Óxido nitroso: Sua ação tem rápido início e recuperação. No entanto, possui potência pequena. Nunca deve ser administrado como 100% do gás inspirado, porque o paciente necessita respirar oxigênio. Não é utilizado propriamente como anestésico, mas sim como um adjunto de anestésicos voláteis, permitindo que esses sejam usados em menor concentração. Outro ponto é que ele tende a entrar nas cavidades gasosas, fazendo com que essas se expandam, o que pode levar ao quadro de pneumotórax ou embolismo vascular. A exposição prolongada ao óxido nitroso também pode levar à depressão da medula óssea, que pode ocasionar anemia e leucopenia. *Também pode causar efeitos teratogênicos se inalados por gestantes. 

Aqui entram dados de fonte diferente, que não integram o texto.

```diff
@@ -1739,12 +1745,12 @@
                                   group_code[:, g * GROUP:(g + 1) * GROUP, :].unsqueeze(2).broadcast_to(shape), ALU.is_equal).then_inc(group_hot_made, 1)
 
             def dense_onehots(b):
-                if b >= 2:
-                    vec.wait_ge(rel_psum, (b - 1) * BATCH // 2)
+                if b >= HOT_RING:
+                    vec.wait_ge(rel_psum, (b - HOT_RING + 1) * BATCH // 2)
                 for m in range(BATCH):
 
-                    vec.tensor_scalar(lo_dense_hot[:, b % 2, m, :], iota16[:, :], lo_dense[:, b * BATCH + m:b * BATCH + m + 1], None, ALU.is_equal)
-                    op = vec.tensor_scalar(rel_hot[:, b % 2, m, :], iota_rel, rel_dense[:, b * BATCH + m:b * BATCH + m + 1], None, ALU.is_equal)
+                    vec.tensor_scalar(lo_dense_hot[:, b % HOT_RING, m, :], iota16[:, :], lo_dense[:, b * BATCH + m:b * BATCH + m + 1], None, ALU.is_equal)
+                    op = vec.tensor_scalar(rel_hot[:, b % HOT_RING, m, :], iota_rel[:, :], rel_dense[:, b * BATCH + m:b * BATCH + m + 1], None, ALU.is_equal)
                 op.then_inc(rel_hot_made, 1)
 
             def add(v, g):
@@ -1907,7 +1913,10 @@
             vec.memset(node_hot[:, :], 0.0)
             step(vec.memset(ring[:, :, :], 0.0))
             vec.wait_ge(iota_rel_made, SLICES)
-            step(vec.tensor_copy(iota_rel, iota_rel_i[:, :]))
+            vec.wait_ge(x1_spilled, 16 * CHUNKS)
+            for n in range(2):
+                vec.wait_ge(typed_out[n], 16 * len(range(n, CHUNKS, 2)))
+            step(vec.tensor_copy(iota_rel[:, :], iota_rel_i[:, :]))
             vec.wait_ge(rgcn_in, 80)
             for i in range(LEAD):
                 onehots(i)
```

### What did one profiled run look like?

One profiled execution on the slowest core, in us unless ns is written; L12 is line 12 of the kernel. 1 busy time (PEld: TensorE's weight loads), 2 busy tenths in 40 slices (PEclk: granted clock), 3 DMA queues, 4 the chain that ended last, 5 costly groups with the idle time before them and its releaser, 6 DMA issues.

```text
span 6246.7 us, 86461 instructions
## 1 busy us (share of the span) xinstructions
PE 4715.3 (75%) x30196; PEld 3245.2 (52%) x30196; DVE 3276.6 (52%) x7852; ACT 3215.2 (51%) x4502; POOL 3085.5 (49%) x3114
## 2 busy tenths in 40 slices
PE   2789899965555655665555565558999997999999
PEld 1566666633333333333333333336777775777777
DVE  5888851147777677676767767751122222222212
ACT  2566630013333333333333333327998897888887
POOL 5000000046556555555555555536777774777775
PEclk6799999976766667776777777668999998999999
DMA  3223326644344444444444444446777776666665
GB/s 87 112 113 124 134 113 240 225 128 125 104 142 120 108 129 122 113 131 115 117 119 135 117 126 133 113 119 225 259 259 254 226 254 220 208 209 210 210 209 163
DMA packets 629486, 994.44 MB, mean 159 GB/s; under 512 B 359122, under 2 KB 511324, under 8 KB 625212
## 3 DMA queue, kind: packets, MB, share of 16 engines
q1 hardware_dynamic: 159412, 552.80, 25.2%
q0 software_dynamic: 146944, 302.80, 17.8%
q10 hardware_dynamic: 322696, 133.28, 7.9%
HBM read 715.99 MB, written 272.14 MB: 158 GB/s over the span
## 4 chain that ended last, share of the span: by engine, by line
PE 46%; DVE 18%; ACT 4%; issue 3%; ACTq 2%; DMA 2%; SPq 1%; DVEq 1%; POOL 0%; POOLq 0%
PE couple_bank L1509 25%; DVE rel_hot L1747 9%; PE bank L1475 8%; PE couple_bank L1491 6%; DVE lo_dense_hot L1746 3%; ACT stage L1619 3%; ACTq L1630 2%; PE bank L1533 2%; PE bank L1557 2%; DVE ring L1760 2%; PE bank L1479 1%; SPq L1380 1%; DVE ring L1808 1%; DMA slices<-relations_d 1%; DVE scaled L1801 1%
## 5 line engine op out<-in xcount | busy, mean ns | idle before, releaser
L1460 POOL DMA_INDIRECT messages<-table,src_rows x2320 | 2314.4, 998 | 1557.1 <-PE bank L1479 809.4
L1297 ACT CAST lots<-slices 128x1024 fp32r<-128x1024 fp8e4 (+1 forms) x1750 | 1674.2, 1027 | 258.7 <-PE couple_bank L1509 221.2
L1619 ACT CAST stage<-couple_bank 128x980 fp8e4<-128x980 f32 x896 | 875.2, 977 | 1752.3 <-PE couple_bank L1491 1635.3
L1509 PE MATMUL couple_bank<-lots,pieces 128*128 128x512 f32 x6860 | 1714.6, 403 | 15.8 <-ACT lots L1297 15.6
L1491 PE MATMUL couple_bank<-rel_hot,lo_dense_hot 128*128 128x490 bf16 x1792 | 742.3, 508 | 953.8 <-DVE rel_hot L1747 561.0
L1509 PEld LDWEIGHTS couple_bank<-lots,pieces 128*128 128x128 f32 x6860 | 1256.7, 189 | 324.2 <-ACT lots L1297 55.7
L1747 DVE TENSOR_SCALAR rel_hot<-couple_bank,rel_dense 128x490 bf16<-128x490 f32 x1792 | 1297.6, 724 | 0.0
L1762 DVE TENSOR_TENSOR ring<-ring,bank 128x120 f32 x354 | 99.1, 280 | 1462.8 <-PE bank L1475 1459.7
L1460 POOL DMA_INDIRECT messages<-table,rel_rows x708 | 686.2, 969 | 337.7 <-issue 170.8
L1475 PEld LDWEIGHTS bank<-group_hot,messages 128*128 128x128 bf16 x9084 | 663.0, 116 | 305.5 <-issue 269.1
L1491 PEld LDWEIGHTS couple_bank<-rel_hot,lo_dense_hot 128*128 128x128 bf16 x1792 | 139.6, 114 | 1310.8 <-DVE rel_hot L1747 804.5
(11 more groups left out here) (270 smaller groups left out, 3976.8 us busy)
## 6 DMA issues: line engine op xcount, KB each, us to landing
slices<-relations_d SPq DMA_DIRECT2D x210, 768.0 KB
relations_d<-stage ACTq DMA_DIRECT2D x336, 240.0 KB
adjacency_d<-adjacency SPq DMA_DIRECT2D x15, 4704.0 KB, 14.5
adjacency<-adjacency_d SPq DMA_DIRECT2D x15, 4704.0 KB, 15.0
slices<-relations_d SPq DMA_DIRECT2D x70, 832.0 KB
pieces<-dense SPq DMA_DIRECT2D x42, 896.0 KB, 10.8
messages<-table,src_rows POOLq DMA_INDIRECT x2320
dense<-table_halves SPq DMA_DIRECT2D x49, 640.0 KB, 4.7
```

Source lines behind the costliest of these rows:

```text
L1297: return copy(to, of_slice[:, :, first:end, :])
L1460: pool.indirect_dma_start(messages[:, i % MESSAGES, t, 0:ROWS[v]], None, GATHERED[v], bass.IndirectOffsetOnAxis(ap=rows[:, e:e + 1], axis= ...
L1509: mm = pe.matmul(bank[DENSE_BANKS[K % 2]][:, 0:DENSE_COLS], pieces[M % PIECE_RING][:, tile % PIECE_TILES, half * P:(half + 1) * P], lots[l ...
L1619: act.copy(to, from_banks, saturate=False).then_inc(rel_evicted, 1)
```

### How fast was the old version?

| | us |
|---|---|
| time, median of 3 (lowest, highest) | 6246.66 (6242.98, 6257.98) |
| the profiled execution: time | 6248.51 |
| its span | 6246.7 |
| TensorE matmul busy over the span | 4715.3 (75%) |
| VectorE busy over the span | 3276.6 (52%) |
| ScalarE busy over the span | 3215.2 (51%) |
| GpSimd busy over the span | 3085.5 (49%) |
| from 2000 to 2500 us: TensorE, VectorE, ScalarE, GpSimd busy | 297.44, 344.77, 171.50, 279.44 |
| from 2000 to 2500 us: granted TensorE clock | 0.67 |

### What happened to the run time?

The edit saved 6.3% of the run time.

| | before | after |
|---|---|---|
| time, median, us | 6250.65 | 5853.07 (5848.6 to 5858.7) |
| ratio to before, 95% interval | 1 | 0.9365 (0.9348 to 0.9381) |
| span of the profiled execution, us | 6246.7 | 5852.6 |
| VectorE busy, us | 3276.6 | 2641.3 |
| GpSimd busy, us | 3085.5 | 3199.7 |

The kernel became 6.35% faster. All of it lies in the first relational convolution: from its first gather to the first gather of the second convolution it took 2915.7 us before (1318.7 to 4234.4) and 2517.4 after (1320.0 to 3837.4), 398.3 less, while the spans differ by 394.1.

OBS: Halotano > Enflurano > Isoflurano > Sevofluranos > Desflurano. 
ANESTÉSICOS INTRAVENOSOS: Os intravenosos, como os barbitúricos, permitem indução rápida. No entanto, como não-voláteis, não podem ser removidos do corpo por ventilação e, assim, deve haver bastante cuidado durante sua administração. O metabolismo e a excreção reduzem lentamente os níveis do fármaco no corpo, devendo haver diálise se necessária remoção rápida. 
Uso combinado de anestésicos e outros fármacos: Em cirurgias complexas, uma gama de fármacos é administrada em diferentes tempos, no decorrer do procedimento. Esses podem incluir pré-medicação sedativa ou ansiolítica (benzodiazepínicos); opioide analgésico perioperatório; anestésico inalatório para manutenção da anestesia durante a cirurgia; agente bloqueador neuromuscular apropriado; agente antiemético; e um antagonista muscarínico para prevenir ou tratar bradicardia ou para reduzir secreções brônquicas ou salivares. Próximo ao final do procedimento, usa-se um anticolinesterásico para reverter o bloqueio neuromuscular e analgésicos para alívio da dor pós-operatória. Essas combinações evitam longos períodos de semiconsciência e permitem que a cirurgia seja realizada sem depressão cardiorrespiratória inadequada.